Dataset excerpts

—————

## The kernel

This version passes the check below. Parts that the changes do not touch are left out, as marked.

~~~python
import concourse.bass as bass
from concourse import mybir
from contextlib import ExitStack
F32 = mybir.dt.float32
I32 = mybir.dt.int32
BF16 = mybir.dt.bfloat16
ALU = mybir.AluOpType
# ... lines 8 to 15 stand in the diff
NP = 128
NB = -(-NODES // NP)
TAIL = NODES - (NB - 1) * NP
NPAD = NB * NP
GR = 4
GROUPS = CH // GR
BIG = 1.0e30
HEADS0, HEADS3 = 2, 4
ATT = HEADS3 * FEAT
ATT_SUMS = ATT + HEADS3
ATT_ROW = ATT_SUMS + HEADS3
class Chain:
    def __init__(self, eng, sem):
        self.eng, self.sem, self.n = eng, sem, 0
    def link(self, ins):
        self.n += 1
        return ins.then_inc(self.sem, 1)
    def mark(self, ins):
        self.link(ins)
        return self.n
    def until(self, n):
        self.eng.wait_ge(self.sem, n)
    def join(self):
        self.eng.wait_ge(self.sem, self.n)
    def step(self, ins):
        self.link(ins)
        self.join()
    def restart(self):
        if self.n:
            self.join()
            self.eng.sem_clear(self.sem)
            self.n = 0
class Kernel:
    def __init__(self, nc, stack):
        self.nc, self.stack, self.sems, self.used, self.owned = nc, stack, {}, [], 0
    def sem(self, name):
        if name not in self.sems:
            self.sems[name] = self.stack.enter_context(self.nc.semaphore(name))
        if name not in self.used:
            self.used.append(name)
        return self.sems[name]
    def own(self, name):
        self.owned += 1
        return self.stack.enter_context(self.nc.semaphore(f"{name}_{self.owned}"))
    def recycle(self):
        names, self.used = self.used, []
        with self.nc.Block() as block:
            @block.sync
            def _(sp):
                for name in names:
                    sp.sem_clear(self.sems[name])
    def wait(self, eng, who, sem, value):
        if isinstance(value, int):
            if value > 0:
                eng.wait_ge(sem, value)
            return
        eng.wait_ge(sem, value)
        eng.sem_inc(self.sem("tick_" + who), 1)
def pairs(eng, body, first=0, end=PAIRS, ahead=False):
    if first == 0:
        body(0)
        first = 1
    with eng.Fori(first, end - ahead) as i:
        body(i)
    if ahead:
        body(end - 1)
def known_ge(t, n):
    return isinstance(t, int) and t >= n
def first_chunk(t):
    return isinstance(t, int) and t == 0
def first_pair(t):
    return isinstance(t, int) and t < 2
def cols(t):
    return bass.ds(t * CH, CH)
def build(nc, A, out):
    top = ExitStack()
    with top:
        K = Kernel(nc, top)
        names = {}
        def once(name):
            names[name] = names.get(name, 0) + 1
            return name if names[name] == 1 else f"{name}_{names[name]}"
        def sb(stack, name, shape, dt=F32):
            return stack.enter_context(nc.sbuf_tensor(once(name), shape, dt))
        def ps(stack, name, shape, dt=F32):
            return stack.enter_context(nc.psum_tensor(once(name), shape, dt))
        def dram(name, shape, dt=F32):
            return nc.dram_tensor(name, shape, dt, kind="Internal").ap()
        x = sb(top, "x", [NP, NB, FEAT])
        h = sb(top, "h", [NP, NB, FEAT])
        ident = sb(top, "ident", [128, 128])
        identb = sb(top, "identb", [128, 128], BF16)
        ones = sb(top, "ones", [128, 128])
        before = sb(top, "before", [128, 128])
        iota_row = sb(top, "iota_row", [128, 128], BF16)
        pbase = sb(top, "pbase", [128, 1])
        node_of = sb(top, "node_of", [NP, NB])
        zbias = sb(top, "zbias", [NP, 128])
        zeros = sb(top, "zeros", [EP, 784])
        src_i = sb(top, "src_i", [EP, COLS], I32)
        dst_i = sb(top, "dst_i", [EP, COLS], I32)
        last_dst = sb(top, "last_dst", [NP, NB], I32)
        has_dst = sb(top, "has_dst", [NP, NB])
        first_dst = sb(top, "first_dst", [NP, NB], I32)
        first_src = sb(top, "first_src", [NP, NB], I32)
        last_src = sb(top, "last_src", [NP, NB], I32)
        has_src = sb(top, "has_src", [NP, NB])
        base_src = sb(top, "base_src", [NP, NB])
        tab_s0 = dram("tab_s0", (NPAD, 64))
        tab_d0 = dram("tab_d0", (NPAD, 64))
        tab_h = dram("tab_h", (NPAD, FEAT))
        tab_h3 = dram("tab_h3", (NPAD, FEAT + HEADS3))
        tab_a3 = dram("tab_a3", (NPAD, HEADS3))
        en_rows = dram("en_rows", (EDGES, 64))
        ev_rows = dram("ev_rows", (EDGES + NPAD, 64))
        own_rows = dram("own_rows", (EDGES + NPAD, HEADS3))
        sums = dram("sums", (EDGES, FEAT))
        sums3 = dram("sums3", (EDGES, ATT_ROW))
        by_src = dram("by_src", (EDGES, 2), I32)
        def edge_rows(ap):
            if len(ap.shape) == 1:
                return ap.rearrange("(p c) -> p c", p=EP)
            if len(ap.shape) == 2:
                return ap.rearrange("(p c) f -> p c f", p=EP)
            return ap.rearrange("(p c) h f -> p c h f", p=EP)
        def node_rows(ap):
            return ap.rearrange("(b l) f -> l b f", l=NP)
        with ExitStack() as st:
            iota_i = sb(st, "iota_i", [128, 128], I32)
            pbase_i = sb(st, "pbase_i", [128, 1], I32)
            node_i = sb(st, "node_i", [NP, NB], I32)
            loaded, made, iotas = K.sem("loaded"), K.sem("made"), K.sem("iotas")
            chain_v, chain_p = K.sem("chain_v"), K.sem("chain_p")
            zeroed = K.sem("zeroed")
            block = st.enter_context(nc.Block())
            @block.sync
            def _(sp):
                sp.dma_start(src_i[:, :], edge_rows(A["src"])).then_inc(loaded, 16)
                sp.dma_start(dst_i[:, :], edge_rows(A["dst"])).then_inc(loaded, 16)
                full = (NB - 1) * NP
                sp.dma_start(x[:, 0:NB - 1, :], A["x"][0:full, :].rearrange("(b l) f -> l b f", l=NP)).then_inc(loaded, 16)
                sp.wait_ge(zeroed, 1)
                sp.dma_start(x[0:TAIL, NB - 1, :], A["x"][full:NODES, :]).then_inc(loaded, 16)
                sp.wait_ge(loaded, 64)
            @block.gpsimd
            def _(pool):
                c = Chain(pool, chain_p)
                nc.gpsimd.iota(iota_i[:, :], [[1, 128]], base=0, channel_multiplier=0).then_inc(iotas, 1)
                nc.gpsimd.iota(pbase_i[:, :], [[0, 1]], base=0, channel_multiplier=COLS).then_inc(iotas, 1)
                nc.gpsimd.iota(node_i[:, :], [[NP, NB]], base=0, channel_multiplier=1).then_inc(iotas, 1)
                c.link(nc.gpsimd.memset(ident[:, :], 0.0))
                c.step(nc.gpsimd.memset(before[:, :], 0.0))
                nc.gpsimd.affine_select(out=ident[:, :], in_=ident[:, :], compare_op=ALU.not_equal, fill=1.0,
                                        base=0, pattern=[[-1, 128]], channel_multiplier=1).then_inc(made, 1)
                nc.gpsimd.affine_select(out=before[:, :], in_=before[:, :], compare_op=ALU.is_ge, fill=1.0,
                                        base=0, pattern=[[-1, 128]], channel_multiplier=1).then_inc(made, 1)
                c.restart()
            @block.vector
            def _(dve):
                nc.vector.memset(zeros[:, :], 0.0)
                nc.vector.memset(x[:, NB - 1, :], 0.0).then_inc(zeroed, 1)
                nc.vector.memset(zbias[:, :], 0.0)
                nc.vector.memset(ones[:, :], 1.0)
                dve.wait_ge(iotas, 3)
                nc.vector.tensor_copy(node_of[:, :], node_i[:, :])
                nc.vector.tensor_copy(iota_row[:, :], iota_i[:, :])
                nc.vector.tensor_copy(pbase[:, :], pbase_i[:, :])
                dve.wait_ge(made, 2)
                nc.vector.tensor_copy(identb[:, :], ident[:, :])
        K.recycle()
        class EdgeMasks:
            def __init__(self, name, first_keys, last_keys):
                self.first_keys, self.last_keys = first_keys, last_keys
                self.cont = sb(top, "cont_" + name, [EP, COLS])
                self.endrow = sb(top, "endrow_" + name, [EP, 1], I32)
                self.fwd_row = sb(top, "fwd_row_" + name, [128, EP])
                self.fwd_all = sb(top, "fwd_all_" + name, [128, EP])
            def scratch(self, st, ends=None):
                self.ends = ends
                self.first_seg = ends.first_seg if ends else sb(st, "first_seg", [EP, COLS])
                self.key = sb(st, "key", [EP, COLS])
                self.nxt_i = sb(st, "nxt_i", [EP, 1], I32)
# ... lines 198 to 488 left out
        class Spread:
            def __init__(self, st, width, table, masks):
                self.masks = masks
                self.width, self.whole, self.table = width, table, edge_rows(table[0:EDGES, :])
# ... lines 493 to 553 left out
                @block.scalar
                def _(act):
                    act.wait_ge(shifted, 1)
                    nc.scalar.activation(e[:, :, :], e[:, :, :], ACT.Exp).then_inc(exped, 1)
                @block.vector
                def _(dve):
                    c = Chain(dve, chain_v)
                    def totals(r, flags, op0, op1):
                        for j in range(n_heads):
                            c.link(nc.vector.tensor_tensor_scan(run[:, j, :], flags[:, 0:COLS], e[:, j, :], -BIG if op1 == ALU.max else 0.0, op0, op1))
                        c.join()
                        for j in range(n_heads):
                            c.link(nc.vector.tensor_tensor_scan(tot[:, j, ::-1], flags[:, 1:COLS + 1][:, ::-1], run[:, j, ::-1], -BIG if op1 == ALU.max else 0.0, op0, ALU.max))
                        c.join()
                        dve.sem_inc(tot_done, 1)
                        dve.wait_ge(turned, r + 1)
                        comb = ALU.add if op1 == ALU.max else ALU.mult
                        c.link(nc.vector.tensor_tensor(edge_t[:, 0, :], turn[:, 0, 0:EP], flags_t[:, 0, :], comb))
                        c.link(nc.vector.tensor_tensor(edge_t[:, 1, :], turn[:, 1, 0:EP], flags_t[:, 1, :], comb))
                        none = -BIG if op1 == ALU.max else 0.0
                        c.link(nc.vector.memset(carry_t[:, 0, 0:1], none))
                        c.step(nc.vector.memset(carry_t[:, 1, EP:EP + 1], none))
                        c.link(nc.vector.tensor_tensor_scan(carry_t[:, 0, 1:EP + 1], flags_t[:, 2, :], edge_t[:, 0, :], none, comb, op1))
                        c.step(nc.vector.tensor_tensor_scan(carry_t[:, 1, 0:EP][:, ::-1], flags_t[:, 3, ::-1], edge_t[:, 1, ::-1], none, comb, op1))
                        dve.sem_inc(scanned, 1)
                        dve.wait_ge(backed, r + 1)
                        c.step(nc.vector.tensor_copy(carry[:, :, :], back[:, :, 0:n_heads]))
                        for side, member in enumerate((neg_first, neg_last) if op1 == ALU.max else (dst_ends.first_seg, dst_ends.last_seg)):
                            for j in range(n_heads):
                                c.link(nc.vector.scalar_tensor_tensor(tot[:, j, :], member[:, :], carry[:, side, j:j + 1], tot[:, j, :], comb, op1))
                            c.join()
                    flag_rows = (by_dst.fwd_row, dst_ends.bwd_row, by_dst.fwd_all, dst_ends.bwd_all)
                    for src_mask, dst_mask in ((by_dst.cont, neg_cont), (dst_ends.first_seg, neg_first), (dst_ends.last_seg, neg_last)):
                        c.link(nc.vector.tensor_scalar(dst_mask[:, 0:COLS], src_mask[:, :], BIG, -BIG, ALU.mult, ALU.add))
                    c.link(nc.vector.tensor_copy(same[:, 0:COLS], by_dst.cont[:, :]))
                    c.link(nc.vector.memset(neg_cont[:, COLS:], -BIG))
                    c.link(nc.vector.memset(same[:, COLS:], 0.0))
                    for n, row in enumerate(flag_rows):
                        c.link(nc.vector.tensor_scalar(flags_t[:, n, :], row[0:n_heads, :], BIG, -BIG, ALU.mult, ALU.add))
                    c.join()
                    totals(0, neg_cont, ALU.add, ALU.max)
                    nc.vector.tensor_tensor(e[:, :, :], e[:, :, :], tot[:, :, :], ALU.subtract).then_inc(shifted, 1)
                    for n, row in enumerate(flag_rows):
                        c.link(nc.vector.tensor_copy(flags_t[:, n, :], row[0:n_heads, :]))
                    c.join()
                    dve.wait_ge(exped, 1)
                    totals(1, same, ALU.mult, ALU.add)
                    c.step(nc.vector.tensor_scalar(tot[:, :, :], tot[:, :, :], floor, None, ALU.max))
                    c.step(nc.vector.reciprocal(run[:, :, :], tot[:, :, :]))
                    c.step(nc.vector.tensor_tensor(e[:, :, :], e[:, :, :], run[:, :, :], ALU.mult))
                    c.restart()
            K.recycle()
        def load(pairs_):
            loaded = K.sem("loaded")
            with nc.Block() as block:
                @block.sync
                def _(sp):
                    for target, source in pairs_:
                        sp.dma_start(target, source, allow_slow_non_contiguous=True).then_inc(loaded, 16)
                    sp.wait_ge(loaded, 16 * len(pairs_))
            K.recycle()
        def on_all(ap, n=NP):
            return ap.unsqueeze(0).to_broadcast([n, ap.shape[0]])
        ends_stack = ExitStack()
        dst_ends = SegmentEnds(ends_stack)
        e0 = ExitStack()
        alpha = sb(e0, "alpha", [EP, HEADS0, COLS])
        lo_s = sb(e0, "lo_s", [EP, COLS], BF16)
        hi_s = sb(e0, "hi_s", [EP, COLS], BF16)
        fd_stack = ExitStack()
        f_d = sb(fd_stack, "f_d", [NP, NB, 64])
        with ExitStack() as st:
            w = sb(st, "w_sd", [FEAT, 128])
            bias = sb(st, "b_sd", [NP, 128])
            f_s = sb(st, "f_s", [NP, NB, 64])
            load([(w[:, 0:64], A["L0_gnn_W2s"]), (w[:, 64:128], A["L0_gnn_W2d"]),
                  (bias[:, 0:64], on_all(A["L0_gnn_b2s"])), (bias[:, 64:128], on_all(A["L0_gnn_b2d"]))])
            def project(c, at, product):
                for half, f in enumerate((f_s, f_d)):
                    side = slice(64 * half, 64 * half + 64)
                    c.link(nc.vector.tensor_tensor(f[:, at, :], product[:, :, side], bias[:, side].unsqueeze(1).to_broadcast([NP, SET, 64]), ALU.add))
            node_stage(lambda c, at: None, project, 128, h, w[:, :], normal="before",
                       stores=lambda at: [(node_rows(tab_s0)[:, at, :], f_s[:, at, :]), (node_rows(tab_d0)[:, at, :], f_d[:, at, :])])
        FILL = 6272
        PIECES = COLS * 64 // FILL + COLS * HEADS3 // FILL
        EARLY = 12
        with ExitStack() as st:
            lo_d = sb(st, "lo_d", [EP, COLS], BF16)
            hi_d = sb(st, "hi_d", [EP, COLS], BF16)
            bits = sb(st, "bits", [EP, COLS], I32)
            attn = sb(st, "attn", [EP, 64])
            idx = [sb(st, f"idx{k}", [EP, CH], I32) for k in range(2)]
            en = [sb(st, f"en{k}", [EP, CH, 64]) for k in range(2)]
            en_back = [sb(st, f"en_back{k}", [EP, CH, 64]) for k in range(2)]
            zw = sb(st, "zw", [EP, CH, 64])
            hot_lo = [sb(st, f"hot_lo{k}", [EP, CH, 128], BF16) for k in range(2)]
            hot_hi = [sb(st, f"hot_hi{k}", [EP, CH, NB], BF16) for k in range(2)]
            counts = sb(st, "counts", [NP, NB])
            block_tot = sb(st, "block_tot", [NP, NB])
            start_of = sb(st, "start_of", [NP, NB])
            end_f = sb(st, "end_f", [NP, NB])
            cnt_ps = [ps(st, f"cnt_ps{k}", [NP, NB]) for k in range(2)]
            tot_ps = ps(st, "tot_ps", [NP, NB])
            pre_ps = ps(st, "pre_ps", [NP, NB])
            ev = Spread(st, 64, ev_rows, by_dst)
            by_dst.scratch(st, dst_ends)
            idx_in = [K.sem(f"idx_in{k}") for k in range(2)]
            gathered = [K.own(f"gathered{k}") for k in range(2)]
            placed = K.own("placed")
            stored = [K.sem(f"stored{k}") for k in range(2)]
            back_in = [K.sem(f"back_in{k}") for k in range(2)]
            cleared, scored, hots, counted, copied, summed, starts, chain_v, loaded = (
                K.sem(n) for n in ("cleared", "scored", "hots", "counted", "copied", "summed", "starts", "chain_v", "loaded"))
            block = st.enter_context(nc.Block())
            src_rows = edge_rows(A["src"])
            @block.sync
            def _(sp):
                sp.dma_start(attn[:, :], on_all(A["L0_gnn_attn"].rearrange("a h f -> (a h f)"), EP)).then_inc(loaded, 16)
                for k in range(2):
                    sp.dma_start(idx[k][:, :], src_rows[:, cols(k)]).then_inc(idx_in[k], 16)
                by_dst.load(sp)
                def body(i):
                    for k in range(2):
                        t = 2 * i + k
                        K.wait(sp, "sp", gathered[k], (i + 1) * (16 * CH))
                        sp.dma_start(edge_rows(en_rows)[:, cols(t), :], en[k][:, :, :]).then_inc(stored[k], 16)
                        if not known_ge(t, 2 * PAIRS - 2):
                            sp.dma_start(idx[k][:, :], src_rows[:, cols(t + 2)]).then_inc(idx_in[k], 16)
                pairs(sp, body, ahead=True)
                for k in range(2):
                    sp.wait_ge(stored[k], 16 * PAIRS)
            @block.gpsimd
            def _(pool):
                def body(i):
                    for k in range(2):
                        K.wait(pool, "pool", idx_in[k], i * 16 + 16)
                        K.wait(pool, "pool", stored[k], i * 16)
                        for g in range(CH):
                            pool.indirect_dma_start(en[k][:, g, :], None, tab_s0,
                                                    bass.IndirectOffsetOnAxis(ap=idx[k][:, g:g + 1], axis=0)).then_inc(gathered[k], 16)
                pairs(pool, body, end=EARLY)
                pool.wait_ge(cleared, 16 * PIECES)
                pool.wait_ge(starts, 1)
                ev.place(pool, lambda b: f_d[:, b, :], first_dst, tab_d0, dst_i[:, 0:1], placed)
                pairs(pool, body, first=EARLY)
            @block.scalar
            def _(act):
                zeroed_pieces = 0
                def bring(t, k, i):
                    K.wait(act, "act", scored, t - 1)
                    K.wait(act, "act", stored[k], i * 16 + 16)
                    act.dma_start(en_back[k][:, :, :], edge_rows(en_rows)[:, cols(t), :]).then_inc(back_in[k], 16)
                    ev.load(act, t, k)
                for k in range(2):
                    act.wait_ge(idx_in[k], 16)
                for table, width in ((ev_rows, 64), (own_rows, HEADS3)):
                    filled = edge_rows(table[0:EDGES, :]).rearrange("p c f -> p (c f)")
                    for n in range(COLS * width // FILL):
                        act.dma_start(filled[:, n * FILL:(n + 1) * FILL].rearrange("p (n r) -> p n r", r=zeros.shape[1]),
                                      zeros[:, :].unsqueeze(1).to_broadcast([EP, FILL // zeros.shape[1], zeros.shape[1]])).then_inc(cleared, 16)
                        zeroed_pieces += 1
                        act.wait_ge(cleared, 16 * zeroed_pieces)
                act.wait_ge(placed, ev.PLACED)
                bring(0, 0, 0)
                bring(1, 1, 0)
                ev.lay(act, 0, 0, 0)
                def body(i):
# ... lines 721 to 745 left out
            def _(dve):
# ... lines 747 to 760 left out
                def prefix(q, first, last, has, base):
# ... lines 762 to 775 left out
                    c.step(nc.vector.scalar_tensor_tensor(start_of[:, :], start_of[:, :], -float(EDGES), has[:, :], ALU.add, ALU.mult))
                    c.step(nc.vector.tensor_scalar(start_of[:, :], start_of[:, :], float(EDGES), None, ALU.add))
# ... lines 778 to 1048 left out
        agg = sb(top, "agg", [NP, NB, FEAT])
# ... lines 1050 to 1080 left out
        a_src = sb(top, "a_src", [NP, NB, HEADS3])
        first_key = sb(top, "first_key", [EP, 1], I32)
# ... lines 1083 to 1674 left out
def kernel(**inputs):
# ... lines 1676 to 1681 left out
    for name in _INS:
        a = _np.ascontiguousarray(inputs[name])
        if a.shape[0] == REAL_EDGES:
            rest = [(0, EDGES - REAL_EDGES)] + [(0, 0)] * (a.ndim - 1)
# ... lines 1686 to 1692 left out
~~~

—————

## Required work
Filter the entries above and return only the lines holding "iotas".

## Problem solution
            loaded, made, iotas = K.sem("loaded"), K.sem("made"), K.sem("iotas")
                nc.gpsimd.iota(iota_i[:, :], [[1, 128]], base=0, channel_multiplier=0).then_inc(iotas, 1)
                nc.gpsimd.iota(pbase_i[:, :], [[0, 1]], base=0, channel_multiplier=COLS).then_inc(iotas, 1)
                nc.gpsimd.iota(node_i[:, :], [[NP, NB]], base=0, channel_multiplier=1).then_inc(iotas, 1)
                dve.wait_ge(iotas, 3)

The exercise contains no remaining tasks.